When biologists are fighting to save the last few individuals of a species from extinction, they are driven to innovate, he says. And through this process, “We are getting very, very much better at saving species from the brink of extinction,” he says. “We have forced ourselves not to write species off.”

What’s at stake?

One risk of extinction is that when a species disappears, its absence could disrupt other parts of the ecosystem if, say, it was the primary food source for a particular animal. But even if other species can fill the newly extinct species' ecological niche, something specific will still be lost: its genetics.

“Every species that is lost, I think it's fair to say, is a treasure that is gone forever,” says Ruth Shaw, a professor of ecology, evolution, and behavior at the University of Minnesota. Each species is genetically unique, she says, and “the diversity that we have came about through just awe-inspiring expanses of time, and is not replaceable in any kind of a time frame that we can understand.” 

Preserving one-of-a-kind genetics is one of the reasons that Perlman and other botanists around the world collect seeds and cuttings of rare plants that can be stored in seed banks, tissue preservation facilities, or at least grown in captivity.

Eva Botkin-Kowacki/The Christian Science Monitor
Brighamia insignis once grew all over the cliffs of the Na Pali coast on the Hawaiian island of Kauai. But after two hurricanes slammed the island, just one plant is known to remain in the wild. But the plant, sometimes called vulcan palm or cabbage on a stick, lives on in homes across Europe as a houseplant, thanks to Steve Perlman's seed collection efforts. Some, like these pictured, grow in nurseries at the National Tropical Botanical Garden on the island of Kauai in Hawaii.

But the value of the genetics of the world's flora goes beyond simply being impressed by the feat of evolution that led up to today. Having a variety of plant genetics to draw from could be useful to scientists in the future who want to innovate in agriculture, pharmaceuticals, or to produce other plant-based products, says Stuart Thompson, a senior lecturer in plant biochemistry at the University of Westminster.

Large seed banks, like the Svalbard Global Seed Vault in Norway, contain many seeds from agricultural crops, as the world's population is currently at about 7.5 billion and is expected to continue rising quickly.
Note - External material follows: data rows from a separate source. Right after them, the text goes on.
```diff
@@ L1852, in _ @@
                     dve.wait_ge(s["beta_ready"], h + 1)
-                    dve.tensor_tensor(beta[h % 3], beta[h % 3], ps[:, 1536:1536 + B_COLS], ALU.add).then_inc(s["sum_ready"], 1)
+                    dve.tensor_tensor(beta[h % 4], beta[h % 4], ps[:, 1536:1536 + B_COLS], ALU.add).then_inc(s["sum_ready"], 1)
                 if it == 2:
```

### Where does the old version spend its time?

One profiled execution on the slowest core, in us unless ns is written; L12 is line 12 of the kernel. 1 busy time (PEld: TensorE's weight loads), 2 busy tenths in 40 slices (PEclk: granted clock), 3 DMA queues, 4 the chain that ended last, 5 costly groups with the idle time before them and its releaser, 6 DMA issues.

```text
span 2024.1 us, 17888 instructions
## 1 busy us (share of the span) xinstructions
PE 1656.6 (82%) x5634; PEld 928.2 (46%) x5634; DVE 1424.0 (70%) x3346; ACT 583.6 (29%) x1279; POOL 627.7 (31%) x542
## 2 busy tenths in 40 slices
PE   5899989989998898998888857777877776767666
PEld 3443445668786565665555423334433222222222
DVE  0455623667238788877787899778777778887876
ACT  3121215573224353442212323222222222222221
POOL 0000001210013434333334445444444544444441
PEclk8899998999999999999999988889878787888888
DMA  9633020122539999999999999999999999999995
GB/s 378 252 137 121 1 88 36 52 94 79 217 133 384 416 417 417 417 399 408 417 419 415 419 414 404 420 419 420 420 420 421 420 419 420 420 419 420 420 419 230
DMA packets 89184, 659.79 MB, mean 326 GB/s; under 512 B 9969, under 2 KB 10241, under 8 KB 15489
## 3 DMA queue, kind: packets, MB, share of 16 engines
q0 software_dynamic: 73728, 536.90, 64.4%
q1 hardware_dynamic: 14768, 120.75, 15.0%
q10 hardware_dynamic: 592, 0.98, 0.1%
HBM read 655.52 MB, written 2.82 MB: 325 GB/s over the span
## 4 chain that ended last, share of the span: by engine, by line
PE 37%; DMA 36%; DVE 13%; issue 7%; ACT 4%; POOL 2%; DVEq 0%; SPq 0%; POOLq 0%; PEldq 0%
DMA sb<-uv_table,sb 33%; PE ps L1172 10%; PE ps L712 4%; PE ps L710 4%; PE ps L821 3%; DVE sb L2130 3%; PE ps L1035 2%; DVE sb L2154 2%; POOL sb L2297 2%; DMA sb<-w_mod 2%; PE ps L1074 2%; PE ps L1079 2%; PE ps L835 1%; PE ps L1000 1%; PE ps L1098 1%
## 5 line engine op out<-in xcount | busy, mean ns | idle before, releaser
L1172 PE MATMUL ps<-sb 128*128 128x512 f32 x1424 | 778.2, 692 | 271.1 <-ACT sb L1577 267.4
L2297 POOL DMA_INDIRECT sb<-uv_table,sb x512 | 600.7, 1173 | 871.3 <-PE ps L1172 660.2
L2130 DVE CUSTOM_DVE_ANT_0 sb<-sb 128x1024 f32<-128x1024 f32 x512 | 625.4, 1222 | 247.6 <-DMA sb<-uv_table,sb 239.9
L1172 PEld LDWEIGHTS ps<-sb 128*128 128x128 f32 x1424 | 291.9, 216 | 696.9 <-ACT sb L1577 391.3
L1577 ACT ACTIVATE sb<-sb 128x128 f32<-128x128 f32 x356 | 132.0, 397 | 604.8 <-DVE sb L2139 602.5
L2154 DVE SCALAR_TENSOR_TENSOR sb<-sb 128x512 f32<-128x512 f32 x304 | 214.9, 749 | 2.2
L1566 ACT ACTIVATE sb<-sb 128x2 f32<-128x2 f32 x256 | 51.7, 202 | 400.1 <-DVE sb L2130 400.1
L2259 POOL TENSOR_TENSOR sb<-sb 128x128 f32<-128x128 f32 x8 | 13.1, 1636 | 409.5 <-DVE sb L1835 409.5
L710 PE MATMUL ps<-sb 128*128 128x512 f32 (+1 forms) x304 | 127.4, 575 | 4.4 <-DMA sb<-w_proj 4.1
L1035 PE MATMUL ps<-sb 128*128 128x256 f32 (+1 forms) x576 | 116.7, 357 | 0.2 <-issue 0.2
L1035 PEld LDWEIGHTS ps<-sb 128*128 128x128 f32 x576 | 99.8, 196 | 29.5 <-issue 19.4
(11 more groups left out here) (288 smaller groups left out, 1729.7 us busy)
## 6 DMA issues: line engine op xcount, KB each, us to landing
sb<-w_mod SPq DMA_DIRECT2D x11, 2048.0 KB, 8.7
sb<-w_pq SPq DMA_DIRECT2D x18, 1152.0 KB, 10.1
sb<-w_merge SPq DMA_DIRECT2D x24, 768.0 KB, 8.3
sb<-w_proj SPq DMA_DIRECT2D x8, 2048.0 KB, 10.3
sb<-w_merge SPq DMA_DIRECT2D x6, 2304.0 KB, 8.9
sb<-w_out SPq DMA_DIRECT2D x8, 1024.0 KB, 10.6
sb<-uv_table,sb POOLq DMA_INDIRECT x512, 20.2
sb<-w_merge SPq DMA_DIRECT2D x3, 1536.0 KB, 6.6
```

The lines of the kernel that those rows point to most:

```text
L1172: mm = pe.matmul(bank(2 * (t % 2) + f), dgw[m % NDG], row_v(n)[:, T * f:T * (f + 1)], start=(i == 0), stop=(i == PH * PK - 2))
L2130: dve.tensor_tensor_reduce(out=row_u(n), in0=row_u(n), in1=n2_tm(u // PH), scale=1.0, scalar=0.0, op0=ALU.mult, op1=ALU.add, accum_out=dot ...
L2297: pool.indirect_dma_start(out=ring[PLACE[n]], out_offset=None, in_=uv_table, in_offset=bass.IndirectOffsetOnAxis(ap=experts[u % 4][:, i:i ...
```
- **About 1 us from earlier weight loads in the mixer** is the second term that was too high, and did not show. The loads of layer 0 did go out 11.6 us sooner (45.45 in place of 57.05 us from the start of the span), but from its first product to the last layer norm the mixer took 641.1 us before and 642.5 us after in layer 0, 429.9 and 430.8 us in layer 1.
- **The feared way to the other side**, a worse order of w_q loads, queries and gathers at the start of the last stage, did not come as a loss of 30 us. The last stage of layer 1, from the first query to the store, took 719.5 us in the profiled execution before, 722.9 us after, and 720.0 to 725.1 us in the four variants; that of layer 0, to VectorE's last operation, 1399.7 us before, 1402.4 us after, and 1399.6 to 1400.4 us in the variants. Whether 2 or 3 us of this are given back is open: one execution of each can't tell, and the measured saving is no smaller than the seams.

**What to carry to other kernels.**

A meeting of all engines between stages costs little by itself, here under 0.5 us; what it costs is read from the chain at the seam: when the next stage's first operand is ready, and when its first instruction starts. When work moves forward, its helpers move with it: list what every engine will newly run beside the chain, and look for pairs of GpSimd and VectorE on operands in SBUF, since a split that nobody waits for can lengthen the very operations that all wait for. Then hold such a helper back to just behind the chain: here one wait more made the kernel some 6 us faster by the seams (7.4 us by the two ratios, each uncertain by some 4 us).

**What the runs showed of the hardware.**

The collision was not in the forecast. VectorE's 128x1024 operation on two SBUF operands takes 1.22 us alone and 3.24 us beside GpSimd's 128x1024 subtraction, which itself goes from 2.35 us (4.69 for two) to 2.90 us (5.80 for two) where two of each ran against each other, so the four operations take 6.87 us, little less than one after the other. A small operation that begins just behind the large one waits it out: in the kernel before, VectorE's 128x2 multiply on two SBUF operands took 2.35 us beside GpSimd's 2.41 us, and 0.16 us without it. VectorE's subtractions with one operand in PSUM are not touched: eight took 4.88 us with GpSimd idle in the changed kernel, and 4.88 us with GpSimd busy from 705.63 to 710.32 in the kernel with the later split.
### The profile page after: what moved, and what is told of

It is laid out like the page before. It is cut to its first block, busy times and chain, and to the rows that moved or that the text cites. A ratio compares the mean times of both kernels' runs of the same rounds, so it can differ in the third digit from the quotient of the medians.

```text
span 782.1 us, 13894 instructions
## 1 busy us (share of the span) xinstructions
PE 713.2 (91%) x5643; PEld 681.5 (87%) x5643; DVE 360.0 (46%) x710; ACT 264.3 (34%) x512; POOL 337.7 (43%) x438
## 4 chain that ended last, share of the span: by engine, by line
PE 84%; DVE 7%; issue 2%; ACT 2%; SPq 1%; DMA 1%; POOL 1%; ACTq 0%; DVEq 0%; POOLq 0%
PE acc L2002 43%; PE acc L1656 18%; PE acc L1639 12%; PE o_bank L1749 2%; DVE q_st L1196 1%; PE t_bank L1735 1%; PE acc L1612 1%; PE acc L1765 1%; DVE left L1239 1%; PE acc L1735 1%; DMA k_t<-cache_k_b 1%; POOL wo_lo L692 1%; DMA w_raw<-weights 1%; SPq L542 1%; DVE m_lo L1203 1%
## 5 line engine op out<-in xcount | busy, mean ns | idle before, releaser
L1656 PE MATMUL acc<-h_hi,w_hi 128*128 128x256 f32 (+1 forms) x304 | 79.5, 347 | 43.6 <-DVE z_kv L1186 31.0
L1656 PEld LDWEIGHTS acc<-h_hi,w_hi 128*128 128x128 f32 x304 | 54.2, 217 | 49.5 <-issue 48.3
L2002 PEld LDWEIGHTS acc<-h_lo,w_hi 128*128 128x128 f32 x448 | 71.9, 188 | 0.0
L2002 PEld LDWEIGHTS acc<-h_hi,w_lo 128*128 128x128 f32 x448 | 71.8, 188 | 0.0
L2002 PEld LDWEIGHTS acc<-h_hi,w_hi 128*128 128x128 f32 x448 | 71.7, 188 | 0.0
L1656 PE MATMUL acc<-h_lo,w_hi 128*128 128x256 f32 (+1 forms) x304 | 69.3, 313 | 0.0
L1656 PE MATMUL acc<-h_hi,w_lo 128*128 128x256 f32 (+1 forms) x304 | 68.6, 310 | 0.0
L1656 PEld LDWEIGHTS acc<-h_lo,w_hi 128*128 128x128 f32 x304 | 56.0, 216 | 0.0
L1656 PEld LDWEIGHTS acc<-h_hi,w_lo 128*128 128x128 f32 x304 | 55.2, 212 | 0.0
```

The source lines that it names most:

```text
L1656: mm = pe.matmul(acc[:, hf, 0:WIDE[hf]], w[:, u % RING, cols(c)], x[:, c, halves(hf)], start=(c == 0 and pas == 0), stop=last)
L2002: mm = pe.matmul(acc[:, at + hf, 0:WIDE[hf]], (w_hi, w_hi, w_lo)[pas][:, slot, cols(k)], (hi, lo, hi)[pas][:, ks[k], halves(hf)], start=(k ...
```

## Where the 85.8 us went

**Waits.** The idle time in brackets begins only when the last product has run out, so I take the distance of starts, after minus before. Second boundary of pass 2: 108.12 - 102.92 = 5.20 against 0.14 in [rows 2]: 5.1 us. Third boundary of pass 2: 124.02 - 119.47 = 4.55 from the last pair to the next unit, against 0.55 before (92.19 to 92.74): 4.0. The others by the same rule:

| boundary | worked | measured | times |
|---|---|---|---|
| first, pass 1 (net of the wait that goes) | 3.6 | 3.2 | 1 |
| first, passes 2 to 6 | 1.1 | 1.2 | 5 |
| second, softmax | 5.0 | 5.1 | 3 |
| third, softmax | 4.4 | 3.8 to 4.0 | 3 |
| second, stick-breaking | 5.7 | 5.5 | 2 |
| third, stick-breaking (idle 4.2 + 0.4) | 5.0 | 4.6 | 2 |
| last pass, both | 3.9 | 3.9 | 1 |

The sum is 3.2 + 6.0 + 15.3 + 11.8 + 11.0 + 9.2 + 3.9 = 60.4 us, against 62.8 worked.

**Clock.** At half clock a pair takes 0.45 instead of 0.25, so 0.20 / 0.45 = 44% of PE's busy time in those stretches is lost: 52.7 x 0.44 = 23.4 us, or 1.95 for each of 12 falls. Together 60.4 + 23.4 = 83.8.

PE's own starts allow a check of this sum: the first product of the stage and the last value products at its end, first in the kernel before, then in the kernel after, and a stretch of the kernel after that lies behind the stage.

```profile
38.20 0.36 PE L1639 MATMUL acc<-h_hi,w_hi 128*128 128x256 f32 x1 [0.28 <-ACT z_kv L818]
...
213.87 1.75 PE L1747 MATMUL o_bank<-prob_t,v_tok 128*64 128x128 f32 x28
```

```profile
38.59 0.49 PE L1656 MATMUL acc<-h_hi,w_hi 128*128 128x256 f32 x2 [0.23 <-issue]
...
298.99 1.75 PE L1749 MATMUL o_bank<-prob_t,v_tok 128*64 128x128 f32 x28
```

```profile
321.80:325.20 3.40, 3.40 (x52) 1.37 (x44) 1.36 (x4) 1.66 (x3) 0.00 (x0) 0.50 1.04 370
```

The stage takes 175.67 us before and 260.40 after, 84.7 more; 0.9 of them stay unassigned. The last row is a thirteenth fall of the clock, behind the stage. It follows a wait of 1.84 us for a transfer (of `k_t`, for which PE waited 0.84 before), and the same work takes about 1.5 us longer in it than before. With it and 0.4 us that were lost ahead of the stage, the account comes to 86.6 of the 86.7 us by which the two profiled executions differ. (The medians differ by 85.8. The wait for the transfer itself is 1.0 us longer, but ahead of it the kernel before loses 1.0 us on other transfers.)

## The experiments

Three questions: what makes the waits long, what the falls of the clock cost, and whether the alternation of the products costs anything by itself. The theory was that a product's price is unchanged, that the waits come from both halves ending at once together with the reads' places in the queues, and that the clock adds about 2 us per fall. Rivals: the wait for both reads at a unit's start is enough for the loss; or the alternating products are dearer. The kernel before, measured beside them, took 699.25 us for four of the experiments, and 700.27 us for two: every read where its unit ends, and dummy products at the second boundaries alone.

With many mouths to feed, Dr. Thompson says, scientists may need to breed new genetics into agricultural crop species to make them more resilient or more productive. But if key genetic diversity is lost, that won't be possible.

Furthermore, he adds, "we could potentially be making use of non-agricultural species to facilitate agricultural innovation." As such, scientists might not know what plant species should be preserved. Some inedible plant could perhaps contain the genetics to revolutionize agriculture, but researchers need its genetics to be able to figure that out.

In that sense, the potential benefits of preserving a species is immeasurable. And so, day in and day out, Perlman heads for the cliffs, following his intuition and clues offered by the natural world to save as many species as he can access. 

As a young botanist, Perlman noticed that goats and other grazers that were ravaging Hawaiian plants couldn't reach the steepest cliffs. He surmised that those cliff faces might harbor some of the islands’ rarest species. And so Perlman and his field partner Kenneth Wood have become pioneers of extreme exploratory botany, armed with deep reverence for every species they encounter – and little regard for their own safety. 

“I'm not really thinking that I'm going to be dying because I'm on the cliffs,” Perlman says.

For him, saving plant species is all about responsibility. “I don't want to lose any of these species that are unique and so beautiful,” he says. “It's part of my responsibility to try and keep them all alive.”